As Ambassador Power praises ADL, Abe Foxman savages John Kerry | The Electronic Intifada - 0 views

  • Abraham Foxman, national director of the Anti-Defamation League (ADL), has launched a stinging attack on US Secretary of State John Kerry. Foxman’s open attack on a US secretary of state, especially one who has been so friendly to Israel, is unusual. What makes it more extraordinary is that it comes after another Obama administration official has heaped lavish praise on Foxman and the ADL. “I think Kerry’s outrageous behavior will unite the American Jewish community,” Foxman told Israeli army radio, Haaretz reports.
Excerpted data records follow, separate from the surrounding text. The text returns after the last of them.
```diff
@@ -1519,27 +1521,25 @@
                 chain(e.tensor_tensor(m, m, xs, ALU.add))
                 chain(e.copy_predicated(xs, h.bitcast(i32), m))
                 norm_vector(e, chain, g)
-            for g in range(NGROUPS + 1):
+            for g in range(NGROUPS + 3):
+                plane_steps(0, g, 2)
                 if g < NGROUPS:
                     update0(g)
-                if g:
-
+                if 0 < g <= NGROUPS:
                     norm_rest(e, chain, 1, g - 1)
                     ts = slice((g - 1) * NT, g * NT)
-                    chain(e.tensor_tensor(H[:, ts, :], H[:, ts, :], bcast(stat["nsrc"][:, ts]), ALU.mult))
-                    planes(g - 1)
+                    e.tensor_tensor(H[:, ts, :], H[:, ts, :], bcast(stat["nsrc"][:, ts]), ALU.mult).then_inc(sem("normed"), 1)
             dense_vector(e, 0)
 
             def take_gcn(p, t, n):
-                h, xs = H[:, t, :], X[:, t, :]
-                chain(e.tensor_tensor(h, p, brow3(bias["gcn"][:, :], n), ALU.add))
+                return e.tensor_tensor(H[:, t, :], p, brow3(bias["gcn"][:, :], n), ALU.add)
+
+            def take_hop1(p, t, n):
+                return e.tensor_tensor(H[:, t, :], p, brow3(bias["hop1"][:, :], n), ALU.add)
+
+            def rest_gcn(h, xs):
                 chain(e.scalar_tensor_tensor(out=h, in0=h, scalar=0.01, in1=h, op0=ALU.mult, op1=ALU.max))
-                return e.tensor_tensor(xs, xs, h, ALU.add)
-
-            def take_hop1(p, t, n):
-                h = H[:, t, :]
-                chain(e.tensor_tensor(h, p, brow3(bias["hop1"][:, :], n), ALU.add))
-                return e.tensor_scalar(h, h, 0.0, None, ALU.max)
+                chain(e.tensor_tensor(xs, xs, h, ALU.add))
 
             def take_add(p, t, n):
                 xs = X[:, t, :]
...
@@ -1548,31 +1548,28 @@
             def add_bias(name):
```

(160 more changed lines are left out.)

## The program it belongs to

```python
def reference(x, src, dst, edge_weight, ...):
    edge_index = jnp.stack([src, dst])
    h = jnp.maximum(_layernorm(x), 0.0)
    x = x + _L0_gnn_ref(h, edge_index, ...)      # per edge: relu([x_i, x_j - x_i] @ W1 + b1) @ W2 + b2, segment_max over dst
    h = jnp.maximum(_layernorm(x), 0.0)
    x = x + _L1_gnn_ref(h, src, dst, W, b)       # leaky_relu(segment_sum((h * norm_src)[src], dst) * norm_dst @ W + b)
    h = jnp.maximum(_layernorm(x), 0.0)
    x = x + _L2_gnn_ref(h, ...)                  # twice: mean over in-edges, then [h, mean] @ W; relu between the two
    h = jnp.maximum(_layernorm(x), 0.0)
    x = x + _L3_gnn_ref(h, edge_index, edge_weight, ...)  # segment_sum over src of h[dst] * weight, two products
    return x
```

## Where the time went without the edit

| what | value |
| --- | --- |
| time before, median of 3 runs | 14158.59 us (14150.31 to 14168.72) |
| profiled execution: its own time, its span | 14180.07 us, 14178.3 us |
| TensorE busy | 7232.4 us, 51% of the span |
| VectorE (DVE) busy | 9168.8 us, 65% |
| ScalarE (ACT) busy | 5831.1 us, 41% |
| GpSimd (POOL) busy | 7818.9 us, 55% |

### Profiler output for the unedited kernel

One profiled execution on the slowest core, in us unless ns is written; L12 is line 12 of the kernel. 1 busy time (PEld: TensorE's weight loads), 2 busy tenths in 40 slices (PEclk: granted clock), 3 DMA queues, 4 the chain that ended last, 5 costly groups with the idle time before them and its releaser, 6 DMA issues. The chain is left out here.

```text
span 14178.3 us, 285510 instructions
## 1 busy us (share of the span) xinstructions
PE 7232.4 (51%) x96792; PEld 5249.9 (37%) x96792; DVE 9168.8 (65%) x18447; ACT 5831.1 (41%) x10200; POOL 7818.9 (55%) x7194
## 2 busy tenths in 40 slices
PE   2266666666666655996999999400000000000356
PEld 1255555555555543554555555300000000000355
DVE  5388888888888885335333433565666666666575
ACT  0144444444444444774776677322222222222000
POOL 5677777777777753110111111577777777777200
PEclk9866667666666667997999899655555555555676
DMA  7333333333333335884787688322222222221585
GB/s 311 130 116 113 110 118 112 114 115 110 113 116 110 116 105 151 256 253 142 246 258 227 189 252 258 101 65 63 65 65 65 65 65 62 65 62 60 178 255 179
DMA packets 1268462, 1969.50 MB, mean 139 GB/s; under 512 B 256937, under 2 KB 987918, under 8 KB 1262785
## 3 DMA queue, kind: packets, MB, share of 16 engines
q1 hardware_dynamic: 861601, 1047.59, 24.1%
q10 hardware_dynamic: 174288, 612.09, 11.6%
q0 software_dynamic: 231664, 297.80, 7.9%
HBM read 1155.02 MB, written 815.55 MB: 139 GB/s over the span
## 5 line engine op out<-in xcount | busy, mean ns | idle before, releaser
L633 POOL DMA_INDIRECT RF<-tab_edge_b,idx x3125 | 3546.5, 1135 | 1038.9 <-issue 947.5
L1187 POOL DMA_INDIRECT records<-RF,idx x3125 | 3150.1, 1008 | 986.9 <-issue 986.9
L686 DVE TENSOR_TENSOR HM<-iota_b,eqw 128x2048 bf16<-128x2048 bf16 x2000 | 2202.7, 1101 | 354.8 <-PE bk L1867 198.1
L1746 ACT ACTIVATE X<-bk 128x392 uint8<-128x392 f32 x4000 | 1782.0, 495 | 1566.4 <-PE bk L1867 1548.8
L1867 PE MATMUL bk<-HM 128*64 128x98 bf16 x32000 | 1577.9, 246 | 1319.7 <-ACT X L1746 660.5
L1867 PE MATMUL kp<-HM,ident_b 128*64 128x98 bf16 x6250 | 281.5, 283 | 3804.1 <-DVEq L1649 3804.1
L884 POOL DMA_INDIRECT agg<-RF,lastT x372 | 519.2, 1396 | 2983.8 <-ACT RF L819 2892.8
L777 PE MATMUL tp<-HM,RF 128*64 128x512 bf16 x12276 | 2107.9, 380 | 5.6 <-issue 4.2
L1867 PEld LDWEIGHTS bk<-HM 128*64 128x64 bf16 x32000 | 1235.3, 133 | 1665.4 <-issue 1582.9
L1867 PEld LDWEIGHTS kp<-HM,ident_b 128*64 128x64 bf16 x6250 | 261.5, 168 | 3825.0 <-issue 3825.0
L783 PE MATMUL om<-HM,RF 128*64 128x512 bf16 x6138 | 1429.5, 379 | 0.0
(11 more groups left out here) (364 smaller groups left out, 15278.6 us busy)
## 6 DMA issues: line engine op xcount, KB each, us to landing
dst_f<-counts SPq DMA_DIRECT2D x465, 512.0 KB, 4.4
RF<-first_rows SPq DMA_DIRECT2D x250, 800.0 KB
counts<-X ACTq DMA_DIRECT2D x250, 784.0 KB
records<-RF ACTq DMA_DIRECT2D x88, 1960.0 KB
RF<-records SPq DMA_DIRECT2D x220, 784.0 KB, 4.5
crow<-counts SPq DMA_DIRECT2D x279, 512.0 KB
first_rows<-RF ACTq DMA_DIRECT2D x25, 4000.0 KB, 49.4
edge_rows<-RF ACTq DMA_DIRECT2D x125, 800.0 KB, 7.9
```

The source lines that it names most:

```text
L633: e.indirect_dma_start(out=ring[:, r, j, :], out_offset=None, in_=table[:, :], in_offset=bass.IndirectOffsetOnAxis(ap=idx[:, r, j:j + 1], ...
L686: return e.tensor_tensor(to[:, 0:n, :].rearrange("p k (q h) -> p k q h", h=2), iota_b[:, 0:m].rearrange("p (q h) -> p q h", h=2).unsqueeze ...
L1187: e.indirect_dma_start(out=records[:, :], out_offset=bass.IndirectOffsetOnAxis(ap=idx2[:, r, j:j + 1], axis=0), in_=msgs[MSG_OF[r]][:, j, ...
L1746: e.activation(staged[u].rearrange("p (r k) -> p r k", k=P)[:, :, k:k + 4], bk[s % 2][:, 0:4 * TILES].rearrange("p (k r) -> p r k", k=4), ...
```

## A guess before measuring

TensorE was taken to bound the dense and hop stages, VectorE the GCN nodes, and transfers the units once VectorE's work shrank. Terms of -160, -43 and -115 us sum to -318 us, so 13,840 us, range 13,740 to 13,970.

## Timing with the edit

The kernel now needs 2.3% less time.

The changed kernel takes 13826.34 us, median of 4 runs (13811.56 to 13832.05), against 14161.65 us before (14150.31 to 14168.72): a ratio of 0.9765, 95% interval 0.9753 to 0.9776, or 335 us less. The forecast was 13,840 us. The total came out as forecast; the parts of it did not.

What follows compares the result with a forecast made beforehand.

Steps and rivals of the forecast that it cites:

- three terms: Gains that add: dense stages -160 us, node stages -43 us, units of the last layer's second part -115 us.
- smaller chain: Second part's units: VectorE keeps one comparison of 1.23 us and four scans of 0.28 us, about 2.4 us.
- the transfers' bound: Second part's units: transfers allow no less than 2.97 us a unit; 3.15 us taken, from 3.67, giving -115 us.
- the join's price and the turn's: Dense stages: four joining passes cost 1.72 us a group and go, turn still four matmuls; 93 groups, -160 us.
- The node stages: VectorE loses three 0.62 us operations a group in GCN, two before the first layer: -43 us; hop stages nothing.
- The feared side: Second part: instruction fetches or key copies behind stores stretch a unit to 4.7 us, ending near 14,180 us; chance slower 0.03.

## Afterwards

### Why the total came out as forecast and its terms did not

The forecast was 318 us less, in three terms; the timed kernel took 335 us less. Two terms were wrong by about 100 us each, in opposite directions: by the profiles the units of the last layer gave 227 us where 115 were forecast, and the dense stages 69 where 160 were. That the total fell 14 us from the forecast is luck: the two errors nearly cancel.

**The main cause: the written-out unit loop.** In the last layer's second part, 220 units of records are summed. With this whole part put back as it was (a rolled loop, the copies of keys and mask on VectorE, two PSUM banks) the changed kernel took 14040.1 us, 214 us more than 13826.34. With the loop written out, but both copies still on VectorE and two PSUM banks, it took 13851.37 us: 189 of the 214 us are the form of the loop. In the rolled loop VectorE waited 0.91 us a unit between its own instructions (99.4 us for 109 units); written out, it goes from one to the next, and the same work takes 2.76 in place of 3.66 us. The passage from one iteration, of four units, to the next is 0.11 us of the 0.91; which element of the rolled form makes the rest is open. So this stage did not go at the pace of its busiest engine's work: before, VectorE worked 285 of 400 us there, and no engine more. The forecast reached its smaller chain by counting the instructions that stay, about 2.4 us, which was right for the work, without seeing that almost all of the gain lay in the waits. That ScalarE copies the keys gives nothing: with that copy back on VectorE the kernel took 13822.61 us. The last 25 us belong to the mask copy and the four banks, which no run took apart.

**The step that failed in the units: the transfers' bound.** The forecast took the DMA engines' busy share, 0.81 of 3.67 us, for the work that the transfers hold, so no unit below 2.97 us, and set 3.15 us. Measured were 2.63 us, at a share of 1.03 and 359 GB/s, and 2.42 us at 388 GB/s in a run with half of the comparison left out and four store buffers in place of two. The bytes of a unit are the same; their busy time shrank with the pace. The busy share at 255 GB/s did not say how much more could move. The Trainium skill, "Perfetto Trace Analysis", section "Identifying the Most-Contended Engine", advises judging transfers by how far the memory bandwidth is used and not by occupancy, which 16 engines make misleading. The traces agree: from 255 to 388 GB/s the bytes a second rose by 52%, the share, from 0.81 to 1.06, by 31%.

  • “It is chutzpah to lecture Israel about the risks of peace and war,” Foxman added from Jerusalem, where he is currently visiting. The ADL is one of the most prominent pro-Israel, anti-Palestinian organizations in the United States. It recently published a McCarthyite list of the “Top 10 anti-Israel organizations” which included a number of peace and justice groups. The sources of Foxman’s rage include US diplomacy with Iran, which Kerry has championed, and Kerry’s recent criticism of (though total inaction on) Israel’s ongoing colonization of Palestinian land. Foxman claimed there was a “crisis of trust” between the US and Israel because Kerry had not kept Israel sufficiently informed of the Geneva talks over Iran’s nuclear energy program. Those talks ended last night without a much-anticipated breakthrough, after a last minute French intervention scuppered a deal.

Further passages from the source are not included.